YOUR TASK →
Please output the full listing, character for character.

EXTRACTED INFORMATION →

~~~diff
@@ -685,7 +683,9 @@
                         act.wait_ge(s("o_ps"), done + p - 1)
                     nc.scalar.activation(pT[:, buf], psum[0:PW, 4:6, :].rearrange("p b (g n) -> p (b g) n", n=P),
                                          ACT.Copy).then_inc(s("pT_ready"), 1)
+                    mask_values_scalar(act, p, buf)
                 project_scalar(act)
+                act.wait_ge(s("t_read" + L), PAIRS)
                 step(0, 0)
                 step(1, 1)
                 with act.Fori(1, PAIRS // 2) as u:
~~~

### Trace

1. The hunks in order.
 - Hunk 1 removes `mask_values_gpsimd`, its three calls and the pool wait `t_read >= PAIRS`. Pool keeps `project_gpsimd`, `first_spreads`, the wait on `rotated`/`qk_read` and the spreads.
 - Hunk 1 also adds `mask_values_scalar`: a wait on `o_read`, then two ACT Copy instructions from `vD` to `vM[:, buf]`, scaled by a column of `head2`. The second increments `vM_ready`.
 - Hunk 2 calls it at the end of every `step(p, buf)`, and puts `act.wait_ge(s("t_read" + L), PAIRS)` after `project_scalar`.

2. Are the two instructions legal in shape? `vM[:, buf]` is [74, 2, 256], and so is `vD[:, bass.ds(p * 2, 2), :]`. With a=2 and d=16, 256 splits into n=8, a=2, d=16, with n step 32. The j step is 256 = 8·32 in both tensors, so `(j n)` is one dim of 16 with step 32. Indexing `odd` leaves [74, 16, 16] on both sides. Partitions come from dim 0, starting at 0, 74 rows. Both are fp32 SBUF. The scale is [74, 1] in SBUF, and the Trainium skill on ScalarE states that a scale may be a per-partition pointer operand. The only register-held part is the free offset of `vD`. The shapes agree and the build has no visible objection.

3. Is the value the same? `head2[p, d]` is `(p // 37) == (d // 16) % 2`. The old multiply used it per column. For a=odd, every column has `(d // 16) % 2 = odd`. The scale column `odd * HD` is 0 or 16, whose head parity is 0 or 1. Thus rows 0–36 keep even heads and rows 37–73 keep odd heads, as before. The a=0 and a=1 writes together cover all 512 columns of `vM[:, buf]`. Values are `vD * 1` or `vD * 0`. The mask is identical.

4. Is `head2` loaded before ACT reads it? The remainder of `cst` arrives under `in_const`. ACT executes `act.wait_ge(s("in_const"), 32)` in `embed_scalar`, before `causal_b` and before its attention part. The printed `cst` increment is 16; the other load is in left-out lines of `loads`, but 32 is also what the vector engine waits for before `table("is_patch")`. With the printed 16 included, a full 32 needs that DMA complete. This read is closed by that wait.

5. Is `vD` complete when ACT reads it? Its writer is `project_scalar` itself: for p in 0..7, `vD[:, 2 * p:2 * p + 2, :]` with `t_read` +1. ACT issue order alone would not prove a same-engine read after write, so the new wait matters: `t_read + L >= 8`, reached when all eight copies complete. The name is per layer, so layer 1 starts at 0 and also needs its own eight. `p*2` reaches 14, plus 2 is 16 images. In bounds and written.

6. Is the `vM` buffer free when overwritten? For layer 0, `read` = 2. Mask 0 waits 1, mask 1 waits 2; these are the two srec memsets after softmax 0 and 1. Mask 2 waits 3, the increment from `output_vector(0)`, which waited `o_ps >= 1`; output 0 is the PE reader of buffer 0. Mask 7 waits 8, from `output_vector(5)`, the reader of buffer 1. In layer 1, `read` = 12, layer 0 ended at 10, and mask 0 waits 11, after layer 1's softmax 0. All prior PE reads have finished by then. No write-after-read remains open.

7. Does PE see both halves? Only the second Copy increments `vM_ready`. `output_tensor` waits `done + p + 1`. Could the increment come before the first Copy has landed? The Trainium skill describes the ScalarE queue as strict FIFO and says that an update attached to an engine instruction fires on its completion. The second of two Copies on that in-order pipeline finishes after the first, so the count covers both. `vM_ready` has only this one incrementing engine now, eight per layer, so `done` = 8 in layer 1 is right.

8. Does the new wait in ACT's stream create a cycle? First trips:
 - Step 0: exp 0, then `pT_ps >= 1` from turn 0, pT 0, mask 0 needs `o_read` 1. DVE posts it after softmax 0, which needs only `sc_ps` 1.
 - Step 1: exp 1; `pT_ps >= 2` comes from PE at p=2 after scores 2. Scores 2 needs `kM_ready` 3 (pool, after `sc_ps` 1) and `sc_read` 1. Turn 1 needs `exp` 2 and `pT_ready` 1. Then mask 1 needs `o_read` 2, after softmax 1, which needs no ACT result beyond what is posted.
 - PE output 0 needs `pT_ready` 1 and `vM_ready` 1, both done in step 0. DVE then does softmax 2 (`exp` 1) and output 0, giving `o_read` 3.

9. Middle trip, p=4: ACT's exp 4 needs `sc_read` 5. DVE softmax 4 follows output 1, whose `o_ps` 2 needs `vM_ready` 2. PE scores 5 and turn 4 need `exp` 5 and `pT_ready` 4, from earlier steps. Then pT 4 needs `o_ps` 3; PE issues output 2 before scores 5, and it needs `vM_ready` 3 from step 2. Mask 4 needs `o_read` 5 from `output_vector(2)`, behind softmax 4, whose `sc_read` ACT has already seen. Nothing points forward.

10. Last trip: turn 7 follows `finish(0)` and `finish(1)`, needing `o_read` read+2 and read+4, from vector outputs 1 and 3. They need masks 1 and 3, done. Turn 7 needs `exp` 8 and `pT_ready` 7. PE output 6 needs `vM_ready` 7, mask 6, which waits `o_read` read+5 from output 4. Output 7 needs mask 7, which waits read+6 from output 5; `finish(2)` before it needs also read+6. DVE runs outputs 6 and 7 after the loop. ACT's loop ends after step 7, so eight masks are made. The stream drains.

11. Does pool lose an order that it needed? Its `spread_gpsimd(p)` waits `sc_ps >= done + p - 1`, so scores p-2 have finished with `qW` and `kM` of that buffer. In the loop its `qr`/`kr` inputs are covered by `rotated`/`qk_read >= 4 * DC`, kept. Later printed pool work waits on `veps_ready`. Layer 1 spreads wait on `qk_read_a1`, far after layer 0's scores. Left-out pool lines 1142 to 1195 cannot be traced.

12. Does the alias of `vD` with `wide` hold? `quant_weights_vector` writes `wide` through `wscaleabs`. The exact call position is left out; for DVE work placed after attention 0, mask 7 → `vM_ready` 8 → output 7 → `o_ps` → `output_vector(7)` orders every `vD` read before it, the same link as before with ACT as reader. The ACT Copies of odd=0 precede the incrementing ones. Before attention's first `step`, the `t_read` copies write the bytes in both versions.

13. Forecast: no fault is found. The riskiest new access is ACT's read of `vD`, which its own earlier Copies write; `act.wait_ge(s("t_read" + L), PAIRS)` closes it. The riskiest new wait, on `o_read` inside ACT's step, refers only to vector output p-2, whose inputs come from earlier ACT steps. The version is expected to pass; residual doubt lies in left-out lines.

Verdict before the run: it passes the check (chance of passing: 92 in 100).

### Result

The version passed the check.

REPLY TO THE EXERCISE →
~~~diff
@@ -685,7 +683,9 @@
                         act.wait_ge(s("o_ps"), done + p - 1)
                     nc.scalar.activation(pT[:, buf], psum[0:PW, 4:6, :].rearrange("p b (g n) -> p (b g) n", n=P),
                                          ACT.Copy).then_inc(s("pT_ready"), 1)
+                    mask_values_scalar(act, p, buf)
                 project_scalar(act)
+                act.wait_ge(s("t_read" + L), PAIRS)
                 step(0, 0)
                 step(1, 1)
                 with act.Fori(1, PAIRS // 2) as u:
~~~

### Trace

1. The hunks in order.
 - Hunk 1 removes `mask_values_gpsimd`, its three calls and the pool wait `t_read >= PAIRS`. Pool keeps `project_gpsimd`, `first_spreads`, the wait on `rotated`/`qk_read` and the spreads.
 - Hunk 1 also adds `mask_values_scalar`: a wait on `o_read`, then two ACT Copy instructions from `vD` to `vM[:, buf]`, scaled by a column of `head2`. The second increments `vM_ready`.
 - Hunk 2 calls it at the end of every `step(p, buf)`, and puts `act.wait_ge(s("t_read" + L), PAIRS)` after `project_scalar`.

2. Are the two instructions legal in shape? `vM[:, buf]` is [74, 2, 256], and so is `vD[:, bass.ds(p * 2, 2), :]`. With a=2 and d=16, 256 splits into n=8, a=2, d=16, with n step 32. The j step is 256 = 8·32 in both tensors, so `(j n)` is one dim of 16 with step 32. Indexing `odd` leaves [74, 16, 16] on both sides. Partitions come from dim 0, starting at 0, 74 rows. Both are fp32 SBUF. The scale is [74, 1] in SBUF, and the Trainium skill on ScalarE states that a scale may be a per-partition pointer operand. The only register-held part is the free offset of `vD`. The shapes agree and the build has no visible objection.

3. Is the value the same? `head2[p, d]` is `(p // 37) == (d // 16) % 2`. The old multiply used it per column. For a=odd, every column has `(d // 16) % 2 = odd`. The scale column `odd * HD` is 0 or 16, whose head parity is 0 or 1. Thus rows 0–36 keep even heads and rows 37–73 keep odd heads, as before. The a=0 and a=1 writes together cover all 512 columns of `vM[:, buf]`. Values are `vD * 1` or `vD * 0`. The mask is identical.

4. Is `head2` loaded before ACT reads it? The remainder of `cst` arrives under `in_const`. ACT executes `act.wait_ge(s("in_const"), 32)` in `embed_scalar`, before `causal_b` and before its attention part. The printed `cst` increment is 16; the other load is in left-out lines of `loads`, but 32 is also what the vector engine waits for before `table("is_patch")`. With the printed 16 included, a full 32 needs that DMA complete. This read is closed by that wait.

5. Is `vD` complete when ACT reads it? Its writer is `project_scalar` itself: for p in 0..7, `vD[:, 2 * p:2 * p + 2, :]` with `t_read` +1. ACT issue order alone would not prove a same-engine read after write, so the new wait matters: `t_read + L >= 8`, reached when all eight copies complete. The name is per layer, so layer 1 starts at 0 and also needs its own eight. `p*2` reaches 14, plus 2 is 16 images. In bounds and written.

6. Is the `vM` buffer free when overwritten? For layer 0, `read` = 2. Mask 0 waits 1, mask 1 waits 2; these are the two srec memsets after softmax 0 and 1. Mask 2 waits 3, the increment from `output_vector(0)`, which waited `o_ps >= 1`; output 0 is the PE reader of buffer 0. Mask 7 waits 8, from `output_vector(5)`, the reader of buffer 1. In layer 1, `read` = 12, layer 0 ended at 10, and mask 0 waits 11, after layer 1's softmax 0. All prior PE reads have finished by then. No write-after-read remains open.

7. Does PE see both halves? Only the second Copy increments `vM_ready`. `output_tensor` waits `done + p + 1`. Could the increment come before the first Copy has landed? The Trainium skill describes the ScalarE queue as strict FIFO and says that an update attached to an engine instruction fires on its completion. The second of two Copies on that in-order pipeline finishes after the first, so the count covers both. `vM_ready` has only this one incrementing engine now, eight per layer, so `done` = 8 in layer 1 is right.

8. Does the new wait in ACT's stream create a cycle? First trips:
 - Step 0: exp 0, then `pT_ps >= 1` from turn 0, pT 0, mask 0 needs `o_read` 1. DVE posts it after softmax 0, which needs only `sc_ps` 1.
 - Step 1: exp 1; `pT_ps >= 2` comes from PE at p=2 after scores 2. Scores 2 needs `kM_ready` 3 (pool, after `sc_ps` 1) and `sc_read` 1. Turn 1 needs `exp` 2 and `pT_ready` 1. Then mask 1 needs `o_read` 2, after softmax 1, which needs no ACT result beyond what is posted.
 - PE output 0 needs `pT_ready` 1 and `vM_ready` 1, both done in step 0. DVE then does softmax 2 (`exp` 1) and output 0, giving `o_read` 3.

9. Middle trip, p=4: ACT's exp 4 needs `sc_read` 5. DVE softmax 4 follows output 1, whose `o_ps` 2 needs `vM_ready` 2. PE scores 5 and turn 4 need `exp` 5 and `pT_ready` 4, from earlier steps. Then pT 4 needs `o_ps` 3; PE issues output 2 before scores 5, and it needs `vM_ready` 3 from step 2. Mask 4 needs `o_read` 5 from `output_vector(2)`, behind softmax 4, whose `sc_read` ACT has already seen. Nothing points forward.

10. Last trip: turn 7 follows `finish(0)` and `finish(1)`, needing `o_read` read+2 and read+4, from vector outputs 1 and 3. They need masks 1 and 3, done. Turn 7 needs `exp` 8 and `pT_ready` 7. PE output 6 needs `vM_ready` 7, mask 6, which waits `o_read` read+5 from output 4. Output 7 needs mask 7, which waits read+6 from output 5; `finish(2)` before it needs also read+6. DVE runs outputs 6 and 7 after the loop. ACT's loop ends after step 7, so eight masks are made. The stream drains.

11. Does pool lose an order that it needed? Its `spread_gpsimd(p)` waits `sc_ps >= done + p - 1`, so scores p-2 have finished with `qW` and `kM` of that buffer. In the loop its `qr`/`kr` inputs are covered by `rotated`/`qk_read >= 4 * DC`, kept. Later printed pool work waits on `veps_ready`. Layer 1 spreads wait on `qk_read_a1`, far after layer 0's scores. Left-out pool lines 1142 to 1195 cannot be traced.

12. Does the alias of `vD` with `wide` hold? `quant_weights_vector` writes `wide` through `wscaleabs`. The exact call position is left out; for DVE work placed after attention 0, mask 7 → `vM_ready` 8 → output 7 → `o_ps` → `output_vector(7)` orders every `vD` read before it, the same link as before with ACT as reader. The ACT Copies of odd=0 precede the incrementing ones. Before attention's first `step`, the `t_read` copies write the bytes in both versions.

13. Forecast: no fault is found. The riskiest new access is ACT's read of `vD`, which its own earlier Copies write; `act.wait_ge(s("t_read" + L), PAIRS)` closes it. The riskiest new wait, on `o_read` inside ACT's step, refers only to vector output p-2, whose inputs come from earlier ACT steps. The version is expected to pass; residual doubt lies in left-out lines.

Verdict before the run: it passes the check (chance of passing: 92 in 100).

### Result

The version passed the check.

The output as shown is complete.